What needs to be done
Find the line containing "before | after |" in the entries below. Restate it and each line after it, word for word, up to and including the line containing "A forecast was".

*** Opening Records shown ***

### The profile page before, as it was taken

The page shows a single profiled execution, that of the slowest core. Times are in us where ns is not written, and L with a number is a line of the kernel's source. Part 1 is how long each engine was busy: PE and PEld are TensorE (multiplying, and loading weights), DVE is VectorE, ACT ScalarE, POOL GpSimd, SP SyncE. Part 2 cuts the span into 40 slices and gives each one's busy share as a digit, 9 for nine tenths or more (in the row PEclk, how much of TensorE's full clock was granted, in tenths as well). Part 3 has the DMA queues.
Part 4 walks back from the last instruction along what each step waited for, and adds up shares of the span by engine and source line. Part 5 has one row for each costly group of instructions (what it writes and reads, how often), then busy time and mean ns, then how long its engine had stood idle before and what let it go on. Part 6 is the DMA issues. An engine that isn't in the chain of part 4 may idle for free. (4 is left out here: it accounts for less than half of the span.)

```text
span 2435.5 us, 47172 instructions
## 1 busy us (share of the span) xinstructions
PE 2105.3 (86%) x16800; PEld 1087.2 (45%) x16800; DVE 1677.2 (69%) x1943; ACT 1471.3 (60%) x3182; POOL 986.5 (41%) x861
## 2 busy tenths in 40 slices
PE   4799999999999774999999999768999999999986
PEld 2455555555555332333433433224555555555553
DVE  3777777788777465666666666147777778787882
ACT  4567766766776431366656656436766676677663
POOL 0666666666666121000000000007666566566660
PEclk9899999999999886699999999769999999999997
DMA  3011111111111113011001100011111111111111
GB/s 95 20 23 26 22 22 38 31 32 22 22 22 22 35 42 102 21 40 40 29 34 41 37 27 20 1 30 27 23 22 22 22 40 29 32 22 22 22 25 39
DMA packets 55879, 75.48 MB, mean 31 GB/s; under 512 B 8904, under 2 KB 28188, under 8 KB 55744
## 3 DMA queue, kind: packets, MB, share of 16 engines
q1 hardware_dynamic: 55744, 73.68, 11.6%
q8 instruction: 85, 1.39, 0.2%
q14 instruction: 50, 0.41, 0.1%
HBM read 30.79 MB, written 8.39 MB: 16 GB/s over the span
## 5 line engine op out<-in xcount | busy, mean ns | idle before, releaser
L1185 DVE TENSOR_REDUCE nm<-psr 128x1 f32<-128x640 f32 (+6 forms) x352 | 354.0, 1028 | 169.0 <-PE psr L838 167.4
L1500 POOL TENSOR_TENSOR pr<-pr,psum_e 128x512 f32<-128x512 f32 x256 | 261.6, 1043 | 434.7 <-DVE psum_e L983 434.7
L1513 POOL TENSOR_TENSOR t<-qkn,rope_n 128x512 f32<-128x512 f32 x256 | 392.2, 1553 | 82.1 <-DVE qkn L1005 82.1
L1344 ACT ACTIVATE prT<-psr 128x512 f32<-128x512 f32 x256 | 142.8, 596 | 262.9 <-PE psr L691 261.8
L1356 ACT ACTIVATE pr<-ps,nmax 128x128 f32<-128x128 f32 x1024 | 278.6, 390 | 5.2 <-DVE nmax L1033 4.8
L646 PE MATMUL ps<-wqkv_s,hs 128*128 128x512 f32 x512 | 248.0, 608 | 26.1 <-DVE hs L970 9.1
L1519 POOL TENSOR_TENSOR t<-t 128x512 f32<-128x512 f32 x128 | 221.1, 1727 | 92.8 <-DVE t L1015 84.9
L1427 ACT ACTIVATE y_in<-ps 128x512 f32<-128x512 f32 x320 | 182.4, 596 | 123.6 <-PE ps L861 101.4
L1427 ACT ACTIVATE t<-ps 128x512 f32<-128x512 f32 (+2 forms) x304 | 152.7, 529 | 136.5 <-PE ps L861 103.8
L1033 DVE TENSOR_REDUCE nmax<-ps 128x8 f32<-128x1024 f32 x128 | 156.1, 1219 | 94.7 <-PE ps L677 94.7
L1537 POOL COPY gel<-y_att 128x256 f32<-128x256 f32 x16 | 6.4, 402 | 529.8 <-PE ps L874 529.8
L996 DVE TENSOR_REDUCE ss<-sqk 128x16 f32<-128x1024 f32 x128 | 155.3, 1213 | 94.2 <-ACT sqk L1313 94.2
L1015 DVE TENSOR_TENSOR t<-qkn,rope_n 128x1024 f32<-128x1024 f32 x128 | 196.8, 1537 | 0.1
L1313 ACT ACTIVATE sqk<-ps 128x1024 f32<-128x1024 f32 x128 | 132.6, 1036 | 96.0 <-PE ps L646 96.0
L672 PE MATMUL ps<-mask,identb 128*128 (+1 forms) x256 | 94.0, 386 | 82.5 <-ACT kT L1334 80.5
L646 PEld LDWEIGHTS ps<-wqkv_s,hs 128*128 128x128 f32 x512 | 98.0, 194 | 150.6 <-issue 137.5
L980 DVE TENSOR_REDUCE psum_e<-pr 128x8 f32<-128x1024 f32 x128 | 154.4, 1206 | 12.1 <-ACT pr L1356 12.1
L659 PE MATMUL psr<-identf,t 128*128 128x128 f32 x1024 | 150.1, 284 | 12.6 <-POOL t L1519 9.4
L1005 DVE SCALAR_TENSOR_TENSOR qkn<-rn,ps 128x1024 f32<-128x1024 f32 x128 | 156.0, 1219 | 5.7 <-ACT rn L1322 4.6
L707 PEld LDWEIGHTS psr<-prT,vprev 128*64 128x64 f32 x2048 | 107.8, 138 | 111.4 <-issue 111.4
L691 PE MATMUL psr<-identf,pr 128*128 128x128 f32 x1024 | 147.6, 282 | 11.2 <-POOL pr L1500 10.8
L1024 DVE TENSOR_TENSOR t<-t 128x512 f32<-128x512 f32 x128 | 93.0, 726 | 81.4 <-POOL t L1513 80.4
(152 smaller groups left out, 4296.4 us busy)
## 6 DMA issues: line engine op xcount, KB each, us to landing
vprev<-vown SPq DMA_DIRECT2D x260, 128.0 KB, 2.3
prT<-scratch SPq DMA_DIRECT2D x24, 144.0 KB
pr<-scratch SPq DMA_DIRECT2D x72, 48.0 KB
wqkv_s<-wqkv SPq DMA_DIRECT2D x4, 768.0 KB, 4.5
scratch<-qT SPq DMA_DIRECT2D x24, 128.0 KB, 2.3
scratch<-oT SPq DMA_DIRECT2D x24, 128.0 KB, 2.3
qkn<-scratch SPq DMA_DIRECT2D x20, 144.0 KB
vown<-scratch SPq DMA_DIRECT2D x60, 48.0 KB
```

*** Closing Records shown ***
*** Opening Records shown ***

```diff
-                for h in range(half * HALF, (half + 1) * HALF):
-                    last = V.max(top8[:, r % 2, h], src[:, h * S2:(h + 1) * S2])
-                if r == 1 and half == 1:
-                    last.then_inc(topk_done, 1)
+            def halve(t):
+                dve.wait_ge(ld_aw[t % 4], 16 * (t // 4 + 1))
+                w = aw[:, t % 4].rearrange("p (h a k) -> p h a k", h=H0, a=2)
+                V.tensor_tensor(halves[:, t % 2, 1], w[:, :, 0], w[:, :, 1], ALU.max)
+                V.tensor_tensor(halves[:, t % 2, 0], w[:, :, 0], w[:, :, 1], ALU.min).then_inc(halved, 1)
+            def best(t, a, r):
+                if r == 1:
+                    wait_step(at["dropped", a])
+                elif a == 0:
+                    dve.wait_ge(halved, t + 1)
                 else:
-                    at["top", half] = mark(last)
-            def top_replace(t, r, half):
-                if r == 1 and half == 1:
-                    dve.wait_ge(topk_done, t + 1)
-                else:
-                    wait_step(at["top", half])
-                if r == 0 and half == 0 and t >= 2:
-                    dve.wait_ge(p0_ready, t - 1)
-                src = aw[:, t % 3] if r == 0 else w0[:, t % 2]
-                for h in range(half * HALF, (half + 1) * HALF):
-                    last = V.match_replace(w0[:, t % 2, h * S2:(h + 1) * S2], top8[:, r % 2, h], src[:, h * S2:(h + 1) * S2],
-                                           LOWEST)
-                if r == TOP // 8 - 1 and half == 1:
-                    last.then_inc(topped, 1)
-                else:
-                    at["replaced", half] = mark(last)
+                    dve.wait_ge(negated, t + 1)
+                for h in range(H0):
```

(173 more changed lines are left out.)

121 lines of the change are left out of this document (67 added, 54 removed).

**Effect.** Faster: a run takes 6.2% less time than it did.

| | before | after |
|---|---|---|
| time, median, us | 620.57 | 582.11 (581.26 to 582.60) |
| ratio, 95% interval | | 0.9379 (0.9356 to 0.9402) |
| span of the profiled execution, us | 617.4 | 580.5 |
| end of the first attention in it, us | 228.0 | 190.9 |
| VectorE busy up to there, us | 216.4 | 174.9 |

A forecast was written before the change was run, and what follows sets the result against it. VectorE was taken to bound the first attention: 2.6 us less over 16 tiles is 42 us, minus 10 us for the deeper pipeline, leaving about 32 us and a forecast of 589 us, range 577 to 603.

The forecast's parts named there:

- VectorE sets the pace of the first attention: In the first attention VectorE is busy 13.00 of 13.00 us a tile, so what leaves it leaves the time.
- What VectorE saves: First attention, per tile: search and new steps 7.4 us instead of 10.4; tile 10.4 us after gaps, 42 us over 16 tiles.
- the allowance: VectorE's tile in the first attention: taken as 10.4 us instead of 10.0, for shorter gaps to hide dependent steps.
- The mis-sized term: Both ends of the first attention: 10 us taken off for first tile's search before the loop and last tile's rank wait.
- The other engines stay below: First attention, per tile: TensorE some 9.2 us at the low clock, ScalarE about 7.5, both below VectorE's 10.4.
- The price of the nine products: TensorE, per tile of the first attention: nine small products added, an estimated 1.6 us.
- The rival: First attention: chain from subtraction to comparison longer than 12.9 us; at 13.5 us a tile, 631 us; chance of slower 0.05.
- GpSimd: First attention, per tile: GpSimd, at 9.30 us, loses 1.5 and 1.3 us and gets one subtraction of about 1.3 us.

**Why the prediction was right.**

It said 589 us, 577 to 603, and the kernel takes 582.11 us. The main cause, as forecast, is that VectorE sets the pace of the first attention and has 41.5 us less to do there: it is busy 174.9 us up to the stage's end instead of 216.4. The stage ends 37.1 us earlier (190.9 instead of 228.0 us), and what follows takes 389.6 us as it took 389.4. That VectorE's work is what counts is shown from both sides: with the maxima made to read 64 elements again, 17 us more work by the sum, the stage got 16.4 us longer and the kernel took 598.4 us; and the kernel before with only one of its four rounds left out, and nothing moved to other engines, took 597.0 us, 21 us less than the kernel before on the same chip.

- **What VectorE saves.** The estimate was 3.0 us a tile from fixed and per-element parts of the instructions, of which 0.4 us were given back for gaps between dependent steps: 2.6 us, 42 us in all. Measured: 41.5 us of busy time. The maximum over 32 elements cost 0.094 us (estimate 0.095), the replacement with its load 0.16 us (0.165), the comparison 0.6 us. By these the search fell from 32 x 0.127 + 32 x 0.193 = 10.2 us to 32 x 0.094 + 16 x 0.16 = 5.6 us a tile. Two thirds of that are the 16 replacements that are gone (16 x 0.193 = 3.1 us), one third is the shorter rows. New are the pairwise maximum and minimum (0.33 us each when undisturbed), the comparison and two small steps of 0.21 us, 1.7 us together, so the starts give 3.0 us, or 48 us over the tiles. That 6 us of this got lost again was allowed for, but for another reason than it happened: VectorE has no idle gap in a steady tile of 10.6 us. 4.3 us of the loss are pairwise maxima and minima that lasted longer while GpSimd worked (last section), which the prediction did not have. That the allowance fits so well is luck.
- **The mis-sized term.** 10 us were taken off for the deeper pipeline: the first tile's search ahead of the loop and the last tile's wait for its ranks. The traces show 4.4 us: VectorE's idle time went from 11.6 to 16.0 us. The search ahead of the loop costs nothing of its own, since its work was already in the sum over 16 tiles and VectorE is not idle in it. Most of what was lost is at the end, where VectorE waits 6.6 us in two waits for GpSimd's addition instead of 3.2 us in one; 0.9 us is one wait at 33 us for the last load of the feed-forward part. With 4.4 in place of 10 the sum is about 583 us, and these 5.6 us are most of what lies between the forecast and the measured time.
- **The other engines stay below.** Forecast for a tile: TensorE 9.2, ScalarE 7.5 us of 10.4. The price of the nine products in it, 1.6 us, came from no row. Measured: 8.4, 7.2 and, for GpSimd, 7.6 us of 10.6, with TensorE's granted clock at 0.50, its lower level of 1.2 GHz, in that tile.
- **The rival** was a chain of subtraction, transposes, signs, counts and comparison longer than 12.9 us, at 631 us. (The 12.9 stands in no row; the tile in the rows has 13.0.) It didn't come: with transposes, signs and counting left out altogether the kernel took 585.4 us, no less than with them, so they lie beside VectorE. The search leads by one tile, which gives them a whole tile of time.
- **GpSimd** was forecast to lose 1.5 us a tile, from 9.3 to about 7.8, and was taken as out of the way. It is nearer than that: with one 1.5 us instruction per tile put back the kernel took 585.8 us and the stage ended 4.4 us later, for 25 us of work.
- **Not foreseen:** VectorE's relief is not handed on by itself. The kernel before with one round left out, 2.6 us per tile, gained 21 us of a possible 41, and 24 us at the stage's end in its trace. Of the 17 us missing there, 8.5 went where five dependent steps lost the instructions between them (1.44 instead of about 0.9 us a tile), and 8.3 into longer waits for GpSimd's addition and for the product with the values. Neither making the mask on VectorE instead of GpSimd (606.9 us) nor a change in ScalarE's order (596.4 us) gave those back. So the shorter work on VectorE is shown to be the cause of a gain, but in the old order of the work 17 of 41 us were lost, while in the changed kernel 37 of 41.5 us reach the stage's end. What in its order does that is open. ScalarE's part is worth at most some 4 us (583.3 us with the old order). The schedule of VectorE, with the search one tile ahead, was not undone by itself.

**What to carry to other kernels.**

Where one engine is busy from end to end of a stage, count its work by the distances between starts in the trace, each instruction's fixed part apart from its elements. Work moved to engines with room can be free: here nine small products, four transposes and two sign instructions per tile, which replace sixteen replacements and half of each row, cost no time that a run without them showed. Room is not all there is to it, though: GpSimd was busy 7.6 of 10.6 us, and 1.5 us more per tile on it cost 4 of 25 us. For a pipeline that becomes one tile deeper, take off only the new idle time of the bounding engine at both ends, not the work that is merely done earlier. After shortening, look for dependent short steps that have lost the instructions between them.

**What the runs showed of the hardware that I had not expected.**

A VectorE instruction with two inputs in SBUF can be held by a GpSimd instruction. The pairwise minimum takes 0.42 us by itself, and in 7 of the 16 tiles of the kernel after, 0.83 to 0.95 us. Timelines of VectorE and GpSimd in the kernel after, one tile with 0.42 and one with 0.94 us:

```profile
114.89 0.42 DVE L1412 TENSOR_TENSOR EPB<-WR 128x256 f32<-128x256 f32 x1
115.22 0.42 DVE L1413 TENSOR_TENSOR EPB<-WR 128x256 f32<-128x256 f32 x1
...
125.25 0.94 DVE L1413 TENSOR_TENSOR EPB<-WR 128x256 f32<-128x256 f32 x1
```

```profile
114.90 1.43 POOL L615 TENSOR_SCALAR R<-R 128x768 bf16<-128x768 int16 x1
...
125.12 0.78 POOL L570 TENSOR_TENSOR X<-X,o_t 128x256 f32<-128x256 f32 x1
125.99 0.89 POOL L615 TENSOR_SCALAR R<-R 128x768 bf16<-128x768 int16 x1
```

*** Closing Records shown ***

Exercise response
| | before | after |
|---|---|---|
| time, median, us | 620.57 | 582.11 (581.26 to 582.60) |
| ratio, 95% interval | | 0.9379 (0.9356 to 0.9402) |
| span of the profiled execution, us | 617.4 | 580.5 |
| end of the first attention in it, us | 228.0 | 190.9 |
| VectorE busy up to there, us | 216.4 | 174.9 |

A forecast was written before the change was run, and what follows sets the result against it. VectorE was taken to bound the first attention: 2.6 us less over 16 tiles is 42 us, minus 10 us for the deeper pipeline, leaving about 32 us and a forecast of 589 us, range 577 to 603.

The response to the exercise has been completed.